— Your goal —
Each line of the data below that holds the word "closes" is to be reported in full.

— Data for this exercise —
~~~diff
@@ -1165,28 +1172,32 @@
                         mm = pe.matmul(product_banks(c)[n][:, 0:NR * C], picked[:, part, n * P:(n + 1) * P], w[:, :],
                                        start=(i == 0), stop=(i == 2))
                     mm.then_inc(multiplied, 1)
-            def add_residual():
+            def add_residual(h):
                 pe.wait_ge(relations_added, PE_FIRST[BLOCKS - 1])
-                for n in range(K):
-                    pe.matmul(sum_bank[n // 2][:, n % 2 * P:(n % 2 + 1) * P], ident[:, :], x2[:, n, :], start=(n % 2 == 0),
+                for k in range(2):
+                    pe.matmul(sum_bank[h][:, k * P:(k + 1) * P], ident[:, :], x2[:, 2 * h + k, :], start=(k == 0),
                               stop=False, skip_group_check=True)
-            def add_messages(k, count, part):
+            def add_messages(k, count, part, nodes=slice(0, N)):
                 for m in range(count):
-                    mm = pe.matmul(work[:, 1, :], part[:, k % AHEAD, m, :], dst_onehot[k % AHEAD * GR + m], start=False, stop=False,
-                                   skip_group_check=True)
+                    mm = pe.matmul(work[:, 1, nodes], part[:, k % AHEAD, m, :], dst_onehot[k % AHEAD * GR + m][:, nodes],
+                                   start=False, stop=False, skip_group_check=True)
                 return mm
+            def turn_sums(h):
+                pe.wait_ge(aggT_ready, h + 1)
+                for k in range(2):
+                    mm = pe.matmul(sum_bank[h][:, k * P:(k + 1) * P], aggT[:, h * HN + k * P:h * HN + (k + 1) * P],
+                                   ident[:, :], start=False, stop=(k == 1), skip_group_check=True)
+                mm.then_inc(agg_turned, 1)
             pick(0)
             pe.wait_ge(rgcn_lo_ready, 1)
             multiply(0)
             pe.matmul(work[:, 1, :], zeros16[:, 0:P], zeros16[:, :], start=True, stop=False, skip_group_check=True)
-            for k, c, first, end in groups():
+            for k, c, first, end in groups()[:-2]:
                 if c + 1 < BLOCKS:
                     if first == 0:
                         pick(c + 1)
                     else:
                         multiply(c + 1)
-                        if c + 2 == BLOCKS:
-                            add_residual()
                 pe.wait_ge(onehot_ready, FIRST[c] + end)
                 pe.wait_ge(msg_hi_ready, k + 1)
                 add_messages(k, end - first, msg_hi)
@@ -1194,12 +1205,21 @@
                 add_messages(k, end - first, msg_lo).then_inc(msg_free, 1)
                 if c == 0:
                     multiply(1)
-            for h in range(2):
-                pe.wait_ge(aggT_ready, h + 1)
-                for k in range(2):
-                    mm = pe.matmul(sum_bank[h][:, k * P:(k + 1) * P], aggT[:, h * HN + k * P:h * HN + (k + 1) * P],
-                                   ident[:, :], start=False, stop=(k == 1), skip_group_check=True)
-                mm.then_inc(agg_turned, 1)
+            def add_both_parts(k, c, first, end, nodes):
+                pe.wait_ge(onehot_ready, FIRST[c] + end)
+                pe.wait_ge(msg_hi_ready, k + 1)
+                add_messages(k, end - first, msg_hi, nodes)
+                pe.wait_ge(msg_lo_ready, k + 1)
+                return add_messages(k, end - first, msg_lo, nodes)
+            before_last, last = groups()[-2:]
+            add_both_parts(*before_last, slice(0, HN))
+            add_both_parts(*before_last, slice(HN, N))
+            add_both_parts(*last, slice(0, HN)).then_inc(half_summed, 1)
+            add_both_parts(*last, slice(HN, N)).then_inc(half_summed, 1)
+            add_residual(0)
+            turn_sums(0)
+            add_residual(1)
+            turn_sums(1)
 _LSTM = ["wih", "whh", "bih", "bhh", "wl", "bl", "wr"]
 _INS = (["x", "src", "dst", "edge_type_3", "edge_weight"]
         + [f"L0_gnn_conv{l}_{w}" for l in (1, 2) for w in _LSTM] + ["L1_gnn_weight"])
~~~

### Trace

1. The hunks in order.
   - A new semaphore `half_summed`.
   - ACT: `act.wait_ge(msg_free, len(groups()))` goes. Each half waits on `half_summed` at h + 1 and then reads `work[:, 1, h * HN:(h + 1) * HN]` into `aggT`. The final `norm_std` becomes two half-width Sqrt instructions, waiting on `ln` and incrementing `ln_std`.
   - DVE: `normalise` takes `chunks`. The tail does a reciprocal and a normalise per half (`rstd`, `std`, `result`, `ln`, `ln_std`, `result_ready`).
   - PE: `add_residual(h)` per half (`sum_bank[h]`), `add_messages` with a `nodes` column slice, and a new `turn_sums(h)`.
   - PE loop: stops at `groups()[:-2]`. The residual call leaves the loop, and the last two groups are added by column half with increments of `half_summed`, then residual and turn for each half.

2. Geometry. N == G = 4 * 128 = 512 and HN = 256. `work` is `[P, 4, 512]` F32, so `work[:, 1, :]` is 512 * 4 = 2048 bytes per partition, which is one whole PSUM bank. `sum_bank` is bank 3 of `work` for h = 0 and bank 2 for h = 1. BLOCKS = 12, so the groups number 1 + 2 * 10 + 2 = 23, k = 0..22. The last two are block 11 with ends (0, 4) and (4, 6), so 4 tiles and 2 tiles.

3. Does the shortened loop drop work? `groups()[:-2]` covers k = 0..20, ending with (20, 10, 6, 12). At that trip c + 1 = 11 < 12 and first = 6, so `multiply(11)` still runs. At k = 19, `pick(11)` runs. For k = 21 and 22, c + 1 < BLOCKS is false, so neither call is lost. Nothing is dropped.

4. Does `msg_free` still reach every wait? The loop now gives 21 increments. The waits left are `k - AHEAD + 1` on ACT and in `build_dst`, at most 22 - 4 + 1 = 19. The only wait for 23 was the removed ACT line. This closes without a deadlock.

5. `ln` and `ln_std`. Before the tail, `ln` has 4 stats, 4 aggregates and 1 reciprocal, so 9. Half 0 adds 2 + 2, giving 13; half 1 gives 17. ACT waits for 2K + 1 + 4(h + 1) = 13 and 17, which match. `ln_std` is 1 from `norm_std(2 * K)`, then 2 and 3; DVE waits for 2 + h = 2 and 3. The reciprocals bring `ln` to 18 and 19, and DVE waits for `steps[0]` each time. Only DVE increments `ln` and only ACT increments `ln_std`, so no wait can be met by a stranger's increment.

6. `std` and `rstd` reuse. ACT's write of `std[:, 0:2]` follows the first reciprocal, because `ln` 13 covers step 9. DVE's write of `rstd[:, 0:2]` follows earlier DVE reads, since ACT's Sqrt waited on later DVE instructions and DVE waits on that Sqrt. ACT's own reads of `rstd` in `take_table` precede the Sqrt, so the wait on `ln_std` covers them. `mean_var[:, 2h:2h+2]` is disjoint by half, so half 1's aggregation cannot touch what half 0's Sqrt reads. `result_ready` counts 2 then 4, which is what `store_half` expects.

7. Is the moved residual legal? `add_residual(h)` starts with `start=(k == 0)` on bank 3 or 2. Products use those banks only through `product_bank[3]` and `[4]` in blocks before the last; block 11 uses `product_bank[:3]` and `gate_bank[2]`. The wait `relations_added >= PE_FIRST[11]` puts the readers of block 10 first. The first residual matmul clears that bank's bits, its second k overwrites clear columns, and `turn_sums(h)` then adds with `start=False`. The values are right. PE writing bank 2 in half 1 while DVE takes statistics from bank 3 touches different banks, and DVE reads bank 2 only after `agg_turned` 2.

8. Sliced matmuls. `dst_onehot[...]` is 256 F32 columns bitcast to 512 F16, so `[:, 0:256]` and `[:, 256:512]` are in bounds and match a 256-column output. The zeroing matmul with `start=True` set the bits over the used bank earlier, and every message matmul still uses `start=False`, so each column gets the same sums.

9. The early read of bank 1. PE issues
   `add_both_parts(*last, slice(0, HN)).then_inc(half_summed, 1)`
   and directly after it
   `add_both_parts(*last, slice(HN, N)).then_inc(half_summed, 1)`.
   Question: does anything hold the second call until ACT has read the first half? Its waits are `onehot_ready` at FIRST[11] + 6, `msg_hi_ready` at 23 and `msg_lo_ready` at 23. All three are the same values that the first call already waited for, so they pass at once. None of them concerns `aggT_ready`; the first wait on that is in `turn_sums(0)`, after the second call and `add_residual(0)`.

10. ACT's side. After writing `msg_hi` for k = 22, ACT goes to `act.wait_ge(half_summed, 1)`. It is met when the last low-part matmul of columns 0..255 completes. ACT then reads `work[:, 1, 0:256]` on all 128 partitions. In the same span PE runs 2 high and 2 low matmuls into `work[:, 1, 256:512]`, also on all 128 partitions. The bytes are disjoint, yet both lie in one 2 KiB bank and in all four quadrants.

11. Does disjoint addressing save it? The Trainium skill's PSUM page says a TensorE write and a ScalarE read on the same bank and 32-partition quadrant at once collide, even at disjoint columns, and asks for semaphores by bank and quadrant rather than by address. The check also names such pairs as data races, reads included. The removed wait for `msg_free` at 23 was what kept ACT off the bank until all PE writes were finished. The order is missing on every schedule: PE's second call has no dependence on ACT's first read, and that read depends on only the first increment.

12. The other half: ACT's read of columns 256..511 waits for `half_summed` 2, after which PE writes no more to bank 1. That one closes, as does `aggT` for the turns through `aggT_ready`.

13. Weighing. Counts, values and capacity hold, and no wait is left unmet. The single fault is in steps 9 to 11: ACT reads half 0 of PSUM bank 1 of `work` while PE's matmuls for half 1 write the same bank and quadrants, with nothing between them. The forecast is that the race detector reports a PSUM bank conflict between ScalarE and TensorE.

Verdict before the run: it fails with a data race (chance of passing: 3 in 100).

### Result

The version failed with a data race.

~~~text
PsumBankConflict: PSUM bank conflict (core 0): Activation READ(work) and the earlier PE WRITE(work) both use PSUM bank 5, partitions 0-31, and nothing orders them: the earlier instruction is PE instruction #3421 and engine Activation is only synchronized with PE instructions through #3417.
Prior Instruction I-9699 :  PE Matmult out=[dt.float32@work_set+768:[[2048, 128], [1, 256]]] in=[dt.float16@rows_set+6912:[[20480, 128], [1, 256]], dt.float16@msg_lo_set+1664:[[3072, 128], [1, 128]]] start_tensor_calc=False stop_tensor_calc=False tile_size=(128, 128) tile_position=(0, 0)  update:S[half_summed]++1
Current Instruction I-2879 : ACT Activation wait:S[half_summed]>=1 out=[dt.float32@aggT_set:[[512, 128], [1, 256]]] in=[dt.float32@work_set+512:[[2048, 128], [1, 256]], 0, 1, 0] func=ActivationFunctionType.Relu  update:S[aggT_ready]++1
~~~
---
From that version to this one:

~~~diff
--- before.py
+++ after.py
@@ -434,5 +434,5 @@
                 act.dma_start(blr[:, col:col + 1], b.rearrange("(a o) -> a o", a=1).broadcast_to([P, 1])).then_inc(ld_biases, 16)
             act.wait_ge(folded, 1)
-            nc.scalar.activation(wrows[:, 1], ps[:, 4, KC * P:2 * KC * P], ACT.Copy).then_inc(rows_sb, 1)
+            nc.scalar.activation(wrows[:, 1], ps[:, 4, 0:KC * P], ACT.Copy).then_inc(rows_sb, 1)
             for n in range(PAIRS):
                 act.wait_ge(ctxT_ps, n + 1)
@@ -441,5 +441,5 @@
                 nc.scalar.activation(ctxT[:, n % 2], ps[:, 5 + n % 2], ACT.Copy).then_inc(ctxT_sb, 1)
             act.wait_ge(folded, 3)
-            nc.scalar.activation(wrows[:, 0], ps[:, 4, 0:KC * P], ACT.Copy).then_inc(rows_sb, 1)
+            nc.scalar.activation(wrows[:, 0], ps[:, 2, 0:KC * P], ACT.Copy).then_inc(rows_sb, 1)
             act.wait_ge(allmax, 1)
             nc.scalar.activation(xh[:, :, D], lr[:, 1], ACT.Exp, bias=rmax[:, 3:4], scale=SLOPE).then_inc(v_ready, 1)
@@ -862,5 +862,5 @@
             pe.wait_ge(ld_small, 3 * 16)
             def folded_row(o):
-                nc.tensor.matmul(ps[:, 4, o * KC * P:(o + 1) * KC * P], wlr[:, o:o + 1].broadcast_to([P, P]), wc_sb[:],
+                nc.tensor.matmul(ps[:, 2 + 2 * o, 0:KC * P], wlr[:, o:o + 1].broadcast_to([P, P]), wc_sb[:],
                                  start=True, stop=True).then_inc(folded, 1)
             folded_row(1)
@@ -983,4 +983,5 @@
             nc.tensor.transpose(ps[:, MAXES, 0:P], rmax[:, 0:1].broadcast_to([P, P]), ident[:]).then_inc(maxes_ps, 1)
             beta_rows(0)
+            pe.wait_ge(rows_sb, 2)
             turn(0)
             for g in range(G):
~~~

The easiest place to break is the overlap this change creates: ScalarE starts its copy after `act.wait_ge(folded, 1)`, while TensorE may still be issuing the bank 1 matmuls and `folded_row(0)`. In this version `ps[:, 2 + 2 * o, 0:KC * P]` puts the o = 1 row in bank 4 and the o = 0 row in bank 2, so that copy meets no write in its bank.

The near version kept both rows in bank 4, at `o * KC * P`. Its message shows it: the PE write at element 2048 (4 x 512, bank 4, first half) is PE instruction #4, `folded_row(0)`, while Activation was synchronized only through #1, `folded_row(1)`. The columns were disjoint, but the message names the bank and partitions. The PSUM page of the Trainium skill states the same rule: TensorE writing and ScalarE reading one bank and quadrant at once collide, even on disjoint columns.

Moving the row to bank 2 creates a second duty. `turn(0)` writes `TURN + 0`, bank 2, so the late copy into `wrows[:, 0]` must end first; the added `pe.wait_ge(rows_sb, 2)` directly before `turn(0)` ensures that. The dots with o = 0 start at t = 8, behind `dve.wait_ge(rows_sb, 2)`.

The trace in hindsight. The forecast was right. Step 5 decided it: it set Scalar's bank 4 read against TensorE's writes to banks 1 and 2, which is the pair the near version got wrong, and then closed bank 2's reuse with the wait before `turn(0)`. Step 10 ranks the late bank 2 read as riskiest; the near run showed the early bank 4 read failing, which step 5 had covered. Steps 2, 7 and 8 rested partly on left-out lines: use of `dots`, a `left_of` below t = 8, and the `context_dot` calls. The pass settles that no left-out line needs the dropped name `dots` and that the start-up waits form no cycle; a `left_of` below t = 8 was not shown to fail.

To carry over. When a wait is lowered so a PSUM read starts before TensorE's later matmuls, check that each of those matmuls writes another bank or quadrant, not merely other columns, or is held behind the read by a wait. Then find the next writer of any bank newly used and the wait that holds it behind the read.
...
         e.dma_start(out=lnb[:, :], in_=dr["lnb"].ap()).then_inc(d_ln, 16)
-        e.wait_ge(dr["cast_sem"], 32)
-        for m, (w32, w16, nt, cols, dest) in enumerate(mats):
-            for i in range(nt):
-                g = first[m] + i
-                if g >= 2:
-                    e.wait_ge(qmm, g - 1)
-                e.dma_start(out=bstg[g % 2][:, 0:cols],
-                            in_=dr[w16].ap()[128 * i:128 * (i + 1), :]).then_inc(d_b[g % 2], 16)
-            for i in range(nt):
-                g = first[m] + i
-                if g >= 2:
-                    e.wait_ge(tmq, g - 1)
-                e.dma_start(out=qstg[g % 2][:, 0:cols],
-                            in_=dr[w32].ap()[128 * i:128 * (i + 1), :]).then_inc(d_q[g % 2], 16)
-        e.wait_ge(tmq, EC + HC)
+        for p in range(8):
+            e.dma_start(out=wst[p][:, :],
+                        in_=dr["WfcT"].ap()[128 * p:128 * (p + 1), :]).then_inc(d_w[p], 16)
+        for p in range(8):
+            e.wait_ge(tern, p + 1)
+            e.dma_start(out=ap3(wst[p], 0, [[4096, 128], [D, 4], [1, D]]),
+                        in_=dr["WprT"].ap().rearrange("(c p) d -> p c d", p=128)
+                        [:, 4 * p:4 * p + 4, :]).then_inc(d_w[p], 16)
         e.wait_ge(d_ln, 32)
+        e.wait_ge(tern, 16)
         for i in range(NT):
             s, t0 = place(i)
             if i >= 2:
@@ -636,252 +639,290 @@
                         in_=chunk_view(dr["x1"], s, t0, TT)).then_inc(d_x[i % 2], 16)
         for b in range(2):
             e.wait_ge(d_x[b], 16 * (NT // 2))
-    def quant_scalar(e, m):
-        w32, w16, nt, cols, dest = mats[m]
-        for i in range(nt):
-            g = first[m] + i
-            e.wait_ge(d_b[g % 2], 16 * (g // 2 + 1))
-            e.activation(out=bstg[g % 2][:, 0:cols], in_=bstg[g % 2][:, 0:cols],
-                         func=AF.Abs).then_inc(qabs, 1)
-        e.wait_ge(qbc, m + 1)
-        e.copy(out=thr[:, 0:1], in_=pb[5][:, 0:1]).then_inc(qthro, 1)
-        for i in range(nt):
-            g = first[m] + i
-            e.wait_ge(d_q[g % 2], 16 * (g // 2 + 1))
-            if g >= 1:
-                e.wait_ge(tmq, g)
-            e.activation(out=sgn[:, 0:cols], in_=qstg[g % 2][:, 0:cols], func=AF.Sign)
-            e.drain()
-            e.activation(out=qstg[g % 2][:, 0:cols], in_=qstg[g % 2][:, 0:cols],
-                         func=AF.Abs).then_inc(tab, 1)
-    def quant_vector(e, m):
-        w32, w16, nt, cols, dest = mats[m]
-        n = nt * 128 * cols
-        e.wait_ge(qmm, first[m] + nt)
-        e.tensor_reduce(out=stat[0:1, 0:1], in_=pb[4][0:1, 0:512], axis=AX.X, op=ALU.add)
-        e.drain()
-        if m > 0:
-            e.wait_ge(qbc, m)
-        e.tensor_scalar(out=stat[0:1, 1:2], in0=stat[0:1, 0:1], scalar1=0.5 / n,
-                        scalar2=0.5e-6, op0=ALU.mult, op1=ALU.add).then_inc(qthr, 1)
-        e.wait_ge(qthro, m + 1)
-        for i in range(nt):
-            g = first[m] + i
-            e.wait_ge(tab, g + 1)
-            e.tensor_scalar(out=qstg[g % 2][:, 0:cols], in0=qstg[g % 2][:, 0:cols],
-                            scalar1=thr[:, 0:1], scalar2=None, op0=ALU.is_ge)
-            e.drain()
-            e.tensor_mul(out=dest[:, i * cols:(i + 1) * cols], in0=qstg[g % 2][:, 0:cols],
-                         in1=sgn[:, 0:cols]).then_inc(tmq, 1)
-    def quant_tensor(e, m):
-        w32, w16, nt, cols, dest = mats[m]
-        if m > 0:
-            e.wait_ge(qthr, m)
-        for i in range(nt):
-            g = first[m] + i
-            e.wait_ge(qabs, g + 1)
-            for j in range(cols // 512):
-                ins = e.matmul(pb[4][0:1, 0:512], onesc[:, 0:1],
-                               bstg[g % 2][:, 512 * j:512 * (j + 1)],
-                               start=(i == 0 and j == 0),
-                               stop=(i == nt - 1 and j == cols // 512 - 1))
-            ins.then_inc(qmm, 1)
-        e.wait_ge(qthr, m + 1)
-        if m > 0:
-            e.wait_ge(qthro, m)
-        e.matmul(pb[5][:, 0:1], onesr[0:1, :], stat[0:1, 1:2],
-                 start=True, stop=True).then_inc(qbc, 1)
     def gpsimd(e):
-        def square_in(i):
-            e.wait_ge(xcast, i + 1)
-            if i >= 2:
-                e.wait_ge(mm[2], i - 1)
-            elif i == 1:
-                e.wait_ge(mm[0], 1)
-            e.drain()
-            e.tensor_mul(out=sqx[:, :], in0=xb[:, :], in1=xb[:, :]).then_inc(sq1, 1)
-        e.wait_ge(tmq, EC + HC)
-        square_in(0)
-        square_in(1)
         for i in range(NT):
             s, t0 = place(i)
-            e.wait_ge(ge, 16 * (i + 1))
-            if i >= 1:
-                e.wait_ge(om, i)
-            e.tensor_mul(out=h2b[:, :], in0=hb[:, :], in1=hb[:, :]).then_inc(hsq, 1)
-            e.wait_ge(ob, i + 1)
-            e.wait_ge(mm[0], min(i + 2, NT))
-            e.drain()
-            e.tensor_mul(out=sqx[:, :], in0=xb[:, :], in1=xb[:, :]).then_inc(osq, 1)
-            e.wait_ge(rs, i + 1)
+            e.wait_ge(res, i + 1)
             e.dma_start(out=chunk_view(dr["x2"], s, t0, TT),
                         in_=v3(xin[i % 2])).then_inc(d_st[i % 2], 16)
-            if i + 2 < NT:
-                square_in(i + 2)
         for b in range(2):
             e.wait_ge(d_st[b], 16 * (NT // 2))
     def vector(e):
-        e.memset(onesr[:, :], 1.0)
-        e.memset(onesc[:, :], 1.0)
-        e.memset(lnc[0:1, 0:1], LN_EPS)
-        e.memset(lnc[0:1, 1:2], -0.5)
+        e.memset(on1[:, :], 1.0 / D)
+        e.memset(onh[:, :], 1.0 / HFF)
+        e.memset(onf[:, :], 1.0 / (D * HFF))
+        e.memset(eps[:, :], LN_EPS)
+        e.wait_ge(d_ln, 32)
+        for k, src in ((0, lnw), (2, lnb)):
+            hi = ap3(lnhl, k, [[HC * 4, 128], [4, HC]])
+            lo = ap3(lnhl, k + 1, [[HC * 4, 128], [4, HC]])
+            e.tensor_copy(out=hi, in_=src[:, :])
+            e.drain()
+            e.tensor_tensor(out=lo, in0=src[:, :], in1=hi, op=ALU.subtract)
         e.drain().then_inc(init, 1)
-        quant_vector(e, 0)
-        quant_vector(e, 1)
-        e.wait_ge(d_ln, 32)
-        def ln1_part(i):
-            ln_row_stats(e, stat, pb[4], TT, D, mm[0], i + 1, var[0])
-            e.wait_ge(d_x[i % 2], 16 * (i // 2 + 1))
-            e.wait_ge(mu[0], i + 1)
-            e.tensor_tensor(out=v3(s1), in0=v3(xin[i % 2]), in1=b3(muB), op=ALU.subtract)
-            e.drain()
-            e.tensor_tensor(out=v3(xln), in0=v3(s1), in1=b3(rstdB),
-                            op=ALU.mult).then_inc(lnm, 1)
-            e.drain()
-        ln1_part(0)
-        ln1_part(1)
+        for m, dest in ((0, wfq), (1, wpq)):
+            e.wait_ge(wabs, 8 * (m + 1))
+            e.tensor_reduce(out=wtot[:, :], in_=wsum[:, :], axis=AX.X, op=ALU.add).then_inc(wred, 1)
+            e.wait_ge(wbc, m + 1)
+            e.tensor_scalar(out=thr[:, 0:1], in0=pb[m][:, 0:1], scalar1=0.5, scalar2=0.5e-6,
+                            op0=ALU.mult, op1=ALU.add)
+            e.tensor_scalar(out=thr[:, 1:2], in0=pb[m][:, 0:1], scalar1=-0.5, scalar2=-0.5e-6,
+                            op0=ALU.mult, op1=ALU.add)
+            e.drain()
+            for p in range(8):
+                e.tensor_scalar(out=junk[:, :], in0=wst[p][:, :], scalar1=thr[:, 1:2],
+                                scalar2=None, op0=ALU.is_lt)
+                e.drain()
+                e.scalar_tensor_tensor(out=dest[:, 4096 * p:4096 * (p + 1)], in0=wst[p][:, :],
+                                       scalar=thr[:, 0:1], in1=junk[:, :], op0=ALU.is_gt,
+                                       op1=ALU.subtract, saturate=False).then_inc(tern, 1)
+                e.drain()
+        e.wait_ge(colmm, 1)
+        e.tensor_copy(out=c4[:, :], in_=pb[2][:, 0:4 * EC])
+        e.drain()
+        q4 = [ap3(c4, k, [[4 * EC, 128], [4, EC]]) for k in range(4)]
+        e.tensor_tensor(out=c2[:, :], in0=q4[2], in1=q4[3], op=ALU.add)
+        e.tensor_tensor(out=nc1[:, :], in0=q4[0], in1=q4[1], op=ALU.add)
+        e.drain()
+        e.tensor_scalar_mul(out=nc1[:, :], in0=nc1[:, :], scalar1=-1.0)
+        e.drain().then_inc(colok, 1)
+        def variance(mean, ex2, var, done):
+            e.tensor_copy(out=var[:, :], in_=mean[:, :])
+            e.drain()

— Exercise output —
4. Does `msg_free` still reach every wait? The loop now gives 21 increments. The waits left are `k - AHEAD + 1` on ACT and in `build_dst`, at most 22 - 4 + 1 = 19. The only wait for 23 was the removed ACT line. This closes without a deadlock.
12. The other half: ACT's read of columns 256..511 waits for `half_summed` 2, after which PE writes no more to bank 1. That one closes, as does `aggT` for the turns through `aggT_ready`.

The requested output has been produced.